When I try and pay for something using the payment module I just end up with a blank page created by the hsbc_return.php  :(

 

I just wondered if any one has had this problem, maybe im doing something stupid as per usual  :blush:

 

Many thanks in advance

 

Phil

 

 

Save yourself a lot of time and hassle, ask neil westlake to install it for you.

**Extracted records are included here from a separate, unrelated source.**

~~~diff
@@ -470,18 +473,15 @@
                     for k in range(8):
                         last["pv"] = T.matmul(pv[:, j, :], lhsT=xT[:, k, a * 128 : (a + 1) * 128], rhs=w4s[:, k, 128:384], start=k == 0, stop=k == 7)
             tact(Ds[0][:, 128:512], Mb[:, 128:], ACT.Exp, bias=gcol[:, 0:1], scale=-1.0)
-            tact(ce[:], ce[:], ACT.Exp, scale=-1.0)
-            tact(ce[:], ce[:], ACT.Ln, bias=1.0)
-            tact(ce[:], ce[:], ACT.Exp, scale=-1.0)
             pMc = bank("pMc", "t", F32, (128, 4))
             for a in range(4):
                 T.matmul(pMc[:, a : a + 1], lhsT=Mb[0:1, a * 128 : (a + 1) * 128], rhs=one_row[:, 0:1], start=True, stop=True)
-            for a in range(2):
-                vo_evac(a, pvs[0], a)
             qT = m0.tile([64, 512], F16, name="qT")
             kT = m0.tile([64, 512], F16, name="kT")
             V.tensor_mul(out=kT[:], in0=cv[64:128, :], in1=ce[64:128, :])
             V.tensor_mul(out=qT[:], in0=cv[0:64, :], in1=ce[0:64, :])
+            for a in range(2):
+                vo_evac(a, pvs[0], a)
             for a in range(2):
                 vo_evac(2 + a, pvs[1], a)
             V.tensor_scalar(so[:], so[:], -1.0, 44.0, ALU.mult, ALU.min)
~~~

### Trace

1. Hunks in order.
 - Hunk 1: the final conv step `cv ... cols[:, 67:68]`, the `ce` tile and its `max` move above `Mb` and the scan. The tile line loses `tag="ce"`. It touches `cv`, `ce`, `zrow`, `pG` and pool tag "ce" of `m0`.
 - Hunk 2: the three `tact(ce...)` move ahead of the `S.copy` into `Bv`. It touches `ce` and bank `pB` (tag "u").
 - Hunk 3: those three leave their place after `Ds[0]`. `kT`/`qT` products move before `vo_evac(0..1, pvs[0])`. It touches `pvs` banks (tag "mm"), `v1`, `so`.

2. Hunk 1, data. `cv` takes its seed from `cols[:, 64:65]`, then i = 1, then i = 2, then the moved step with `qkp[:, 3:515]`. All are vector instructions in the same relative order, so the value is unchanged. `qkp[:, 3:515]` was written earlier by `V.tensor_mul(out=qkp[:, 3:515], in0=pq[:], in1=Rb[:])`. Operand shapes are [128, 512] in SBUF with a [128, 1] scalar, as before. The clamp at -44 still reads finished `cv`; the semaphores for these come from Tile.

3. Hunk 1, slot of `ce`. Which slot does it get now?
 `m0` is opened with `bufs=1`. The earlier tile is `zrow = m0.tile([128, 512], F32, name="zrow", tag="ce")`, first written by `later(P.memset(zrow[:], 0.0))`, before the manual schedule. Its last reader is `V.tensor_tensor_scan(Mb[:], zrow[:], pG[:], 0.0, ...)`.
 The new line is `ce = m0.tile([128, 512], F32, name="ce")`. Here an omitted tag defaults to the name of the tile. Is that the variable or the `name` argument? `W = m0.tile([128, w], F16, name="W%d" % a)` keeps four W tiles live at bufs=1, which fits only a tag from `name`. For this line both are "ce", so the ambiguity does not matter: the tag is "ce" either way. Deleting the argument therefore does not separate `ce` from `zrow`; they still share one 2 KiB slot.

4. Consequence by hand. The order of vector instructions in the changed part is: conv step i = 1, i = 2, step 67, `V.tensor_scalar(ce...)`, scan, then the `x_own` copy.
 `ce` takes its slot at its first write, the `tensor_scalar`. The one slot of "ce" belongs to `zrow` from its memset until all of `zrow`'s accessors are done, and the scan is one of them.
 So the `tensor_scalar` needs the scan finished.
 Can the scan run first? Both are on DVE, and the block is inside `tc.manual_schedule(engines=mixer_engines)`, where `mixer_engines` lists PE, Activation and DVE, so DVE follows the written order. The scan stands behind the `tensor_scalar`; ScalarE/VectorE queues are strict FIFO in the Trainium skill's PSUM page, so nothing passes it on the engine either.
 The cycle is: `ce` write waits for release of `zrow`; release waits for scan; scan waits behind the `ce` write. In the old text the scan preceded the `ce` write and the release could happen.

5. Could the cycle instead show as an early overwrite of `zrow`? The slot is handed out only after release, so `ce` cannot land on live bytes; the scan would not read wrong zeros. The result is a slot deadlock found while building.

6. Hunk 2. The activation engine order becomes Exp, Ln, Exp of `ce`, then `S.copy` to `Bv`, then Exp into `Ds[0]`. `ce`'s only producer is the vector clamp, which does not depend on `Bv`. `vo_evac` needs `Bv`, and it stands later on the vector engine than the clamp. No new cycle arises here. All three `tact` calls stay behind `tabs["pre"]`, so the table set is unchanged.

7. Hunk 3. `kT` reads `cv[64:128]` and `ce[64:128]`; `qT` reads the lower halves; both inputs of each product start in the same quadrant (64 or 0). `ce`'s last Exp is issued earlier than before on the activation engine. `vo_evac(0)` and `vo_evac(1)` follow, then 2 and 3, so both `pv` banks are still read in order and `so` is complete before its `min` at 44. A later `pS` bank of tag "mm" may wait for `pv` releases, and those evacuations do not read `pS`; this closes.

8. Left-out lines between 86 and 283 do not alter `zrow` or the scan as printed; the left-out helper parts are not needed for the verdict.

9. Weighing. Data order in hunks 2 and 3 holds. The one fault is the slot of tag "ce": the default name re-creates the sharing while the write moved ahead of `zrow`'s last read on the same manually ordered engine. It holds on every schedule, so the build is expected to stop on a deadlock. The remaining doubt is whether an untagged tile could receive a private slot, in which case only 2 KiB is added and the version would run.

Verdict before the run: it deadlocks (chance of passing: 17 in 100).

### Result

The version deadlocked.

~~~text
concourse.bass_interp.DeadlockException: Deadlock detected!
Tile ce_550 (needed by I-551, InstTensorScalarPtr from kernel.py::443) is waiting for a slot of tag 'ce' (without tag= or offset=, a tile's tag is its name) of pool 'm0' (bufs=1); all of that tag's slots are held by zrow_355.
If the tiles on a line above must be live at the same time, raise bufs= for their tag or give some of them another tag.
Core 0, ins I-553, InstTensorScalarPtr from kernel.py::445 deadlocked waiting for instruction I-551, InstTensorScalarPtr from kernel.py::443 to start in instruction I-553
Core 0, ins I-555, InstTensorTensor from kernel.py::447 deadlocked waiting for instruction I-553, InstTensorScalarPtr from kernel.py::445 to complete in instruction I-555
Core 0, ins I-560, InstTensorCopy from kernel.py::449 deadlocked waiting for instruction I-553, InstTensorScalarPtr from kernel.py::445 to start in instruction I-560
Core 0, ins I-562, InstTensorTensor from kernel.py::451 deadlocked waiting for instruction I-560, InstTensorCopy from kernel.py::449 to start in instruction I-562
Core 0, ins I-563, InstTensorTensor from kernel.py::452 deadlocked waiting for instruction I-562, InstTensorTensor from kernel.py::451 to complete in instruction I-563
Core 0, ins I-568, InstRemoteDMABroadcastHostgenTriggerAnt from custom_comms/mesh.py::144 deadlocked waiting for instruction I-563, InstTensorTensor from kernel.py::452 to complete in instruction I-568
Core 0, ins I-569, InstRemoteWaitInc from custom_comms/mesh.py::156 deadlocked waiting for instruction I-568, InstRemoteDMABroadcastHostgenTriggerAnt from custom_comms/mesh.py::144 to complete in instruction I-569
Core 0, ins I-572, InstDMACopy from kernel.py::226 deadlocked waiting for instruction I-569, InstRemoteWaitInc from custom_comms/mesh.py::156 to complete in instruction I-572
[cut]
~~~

He is very good value and once he does his thing it all works and you wonder why you didnt ask him a week ago.

Link to comment
Share on other sites

  • Replies 1.2k
  • Created
  • Last Reply

Top Posters In This Topic

I've got over the blank page for some reason the hsbc.php file had the #?php line twice at the top, so I deleted the first line and now it works.. :thumbsup:

 

BUT.... lol I keep getting the red banner error which says:

 

The transaction failed because the Storefront was configured incorrectly.

 

I've checked my log files ssl_error,access etc. and I cannot see any errors :(

 

Im stuck like a peice of chewing gum on the bottom of an old shoe! :blink:

 

Regards

 

Phil

Link to comment
Share on other sites

Phil,

 

The problem you've got now is caused either because the order hash hasn't been generated correctly or the timestamp is incorrect.

 

Your going to need a lot of patience as your only just seeing some of the problems you are likely to encounter.

 

Regards

 

Neil Westlake

Link to comment
Share on other sites

Ok so i've now got to the stage where by my Hash key is not hitting the HSBC's server? (at least thats what the HSBC rep told me on the phone)

 

1) I've copied the lib files over from the hsbc cd (although I must say im not %100 sure i've transfered all the files into the wright places there were about 5 files all in all ;) )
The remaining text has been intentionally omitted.